→ **TASK**
Below are some records; output exactly the lines from the line with "- SP loads each" to the line with "which drains the", both ends kept, and nothing more.

☆ ☆ ☆

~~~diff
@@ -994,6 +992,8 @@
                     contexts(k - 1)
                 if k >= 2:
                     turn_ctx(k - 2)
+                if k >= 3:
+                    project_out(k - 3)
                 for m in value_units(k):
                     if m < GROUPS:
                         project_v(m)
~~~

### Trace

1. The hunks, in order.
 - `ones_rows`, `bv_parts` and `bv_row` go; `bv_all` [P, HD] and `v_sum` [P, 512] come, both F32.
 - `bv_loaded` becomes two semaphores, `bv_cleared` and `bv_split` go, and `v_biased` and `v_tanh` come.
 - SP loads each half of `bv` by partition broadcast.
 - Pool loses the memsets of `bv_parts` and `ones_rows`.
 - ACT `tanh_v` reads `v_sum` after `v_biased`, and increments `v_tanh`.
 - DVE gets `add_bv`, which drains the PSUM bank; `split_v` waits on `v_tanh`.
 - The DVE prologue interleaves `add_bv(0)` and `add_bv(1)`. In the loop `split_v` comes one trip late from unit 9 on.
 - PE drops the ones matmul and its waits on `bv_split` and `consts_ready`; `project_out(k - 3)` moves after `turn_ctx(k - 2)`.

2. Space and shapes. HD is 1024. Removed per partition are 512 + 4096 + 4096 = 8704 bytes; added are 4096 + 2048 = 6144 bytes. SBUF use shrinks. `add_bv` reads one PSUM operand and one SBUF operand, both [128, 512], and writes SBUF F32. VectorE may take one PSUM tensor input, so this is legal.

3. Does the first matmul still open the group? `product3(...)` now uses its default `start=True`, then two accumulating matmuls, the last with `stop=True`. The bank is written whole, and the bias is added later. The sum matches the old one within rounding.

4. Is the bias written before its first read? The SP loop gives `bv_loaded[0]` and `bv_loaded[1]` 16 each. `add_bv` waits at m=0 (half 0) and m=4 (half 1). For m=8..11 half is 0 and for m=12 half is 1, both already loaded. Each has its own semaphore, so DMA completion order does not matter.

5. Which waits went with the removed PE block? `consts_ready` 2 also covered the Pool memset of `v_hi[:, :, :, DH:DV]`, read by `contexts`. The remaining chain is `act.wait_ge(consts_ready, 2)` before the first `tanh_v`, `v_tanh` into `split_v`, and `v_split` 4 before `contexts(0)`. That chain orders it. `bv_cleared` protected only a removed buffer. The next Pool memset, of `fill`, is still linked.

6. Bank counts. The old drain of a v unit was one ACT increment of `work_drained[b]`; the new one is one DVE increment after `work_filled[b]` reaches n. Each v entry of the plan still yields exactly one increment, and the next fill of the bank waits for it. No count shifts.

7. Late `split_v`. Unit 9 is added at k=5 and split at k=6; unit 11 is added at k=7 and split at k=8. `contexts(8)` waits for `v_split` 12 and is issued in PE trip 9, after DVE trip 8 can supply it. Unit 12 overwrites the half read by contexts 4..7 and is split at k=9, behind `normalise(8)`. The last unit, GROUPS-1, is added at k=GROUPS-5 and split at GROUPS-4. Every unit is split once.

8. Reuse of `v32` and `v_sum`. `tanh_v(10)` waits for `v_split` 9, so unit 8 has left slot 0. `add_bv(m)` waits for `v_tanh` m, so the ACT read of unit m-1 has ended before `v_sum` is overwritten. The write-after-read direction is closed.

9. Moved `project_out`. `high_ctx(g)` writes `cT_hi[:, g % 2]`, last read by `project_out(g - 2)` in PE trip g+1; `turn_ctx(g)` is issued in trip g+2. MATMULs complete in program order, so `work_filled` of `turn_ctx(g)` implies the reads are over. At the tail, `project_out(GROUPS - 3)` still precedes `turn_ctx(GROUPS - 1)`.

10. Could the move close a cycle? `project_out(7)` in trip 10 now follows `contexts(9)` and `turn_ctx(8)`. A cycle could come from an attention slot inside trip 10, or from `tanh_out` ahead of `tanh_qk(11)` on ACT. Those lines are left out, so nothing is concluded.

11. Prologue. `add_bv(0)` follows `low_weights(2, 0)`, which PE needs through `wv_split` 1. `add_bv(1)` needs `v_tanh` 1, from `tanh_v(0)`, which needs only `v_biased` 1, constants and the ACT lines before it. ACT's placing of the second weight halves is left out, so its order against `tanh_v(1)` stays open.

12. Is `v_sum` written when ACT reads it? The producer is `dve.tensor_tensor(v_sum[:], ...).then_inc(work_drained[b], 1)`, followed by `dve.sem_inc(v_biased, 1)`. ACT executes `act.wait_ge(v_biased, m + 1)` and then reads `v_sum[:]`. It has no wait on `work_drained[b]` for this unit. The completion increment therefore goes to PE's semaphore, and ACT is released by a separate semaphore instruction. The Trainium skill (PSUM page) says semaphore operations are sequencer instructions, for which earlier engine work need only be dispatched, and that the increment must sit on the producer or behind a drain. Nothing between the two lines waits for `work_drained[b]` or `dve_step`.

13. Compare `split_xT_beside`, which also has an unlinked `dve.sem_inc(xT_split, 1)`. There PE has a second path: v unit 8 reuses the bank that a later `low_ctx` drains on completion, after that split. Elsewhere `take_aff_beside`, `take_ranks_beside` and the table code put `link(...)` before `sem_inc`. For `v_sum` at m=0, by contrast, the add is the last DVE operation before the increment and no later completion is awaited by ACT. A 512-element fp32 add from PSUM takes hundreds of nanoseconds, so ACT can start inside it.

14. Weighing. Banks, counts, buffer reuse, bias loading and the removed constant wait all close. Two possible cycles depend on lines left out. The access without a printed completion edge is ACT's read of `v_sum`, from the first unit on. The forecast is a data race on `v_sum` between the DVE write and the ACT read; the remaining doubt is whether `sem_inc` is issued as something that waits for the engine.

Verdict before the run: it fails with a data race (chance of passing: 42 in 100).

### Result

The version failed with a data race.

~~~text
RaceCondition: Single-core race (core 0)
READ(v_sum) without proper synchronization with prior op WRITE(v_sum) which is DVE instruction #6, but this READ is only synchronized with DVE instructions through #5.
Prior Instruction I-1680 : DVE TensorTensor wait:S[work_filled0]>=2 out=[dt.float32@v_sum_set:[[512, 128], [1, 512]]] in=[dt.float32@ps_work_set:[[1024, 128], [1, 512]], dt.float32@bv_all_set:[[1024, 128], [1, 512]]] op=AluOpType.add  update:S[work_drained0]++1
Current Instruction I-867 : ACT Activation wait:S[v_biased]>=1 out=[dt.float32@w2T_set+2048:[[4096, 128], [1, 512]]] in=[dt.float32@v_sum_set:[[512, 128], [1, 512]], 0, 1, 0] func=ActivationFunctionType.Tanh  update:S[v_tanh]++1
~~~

☆ ☆ ☆

→ **SOLUTION BELOW**
 - SP loads each half of `bv` by partition broadcast.
 - Pool loses the memsets of `bv_parts` and `ones_rows`.
 - ACT `tanh_v` reads `v_sum` after `v_biased`, and increments `v_tanh`.
 - DVE gets `add_bv`, which drains the PSUM bank; `split_v` waits on `v_tanh`.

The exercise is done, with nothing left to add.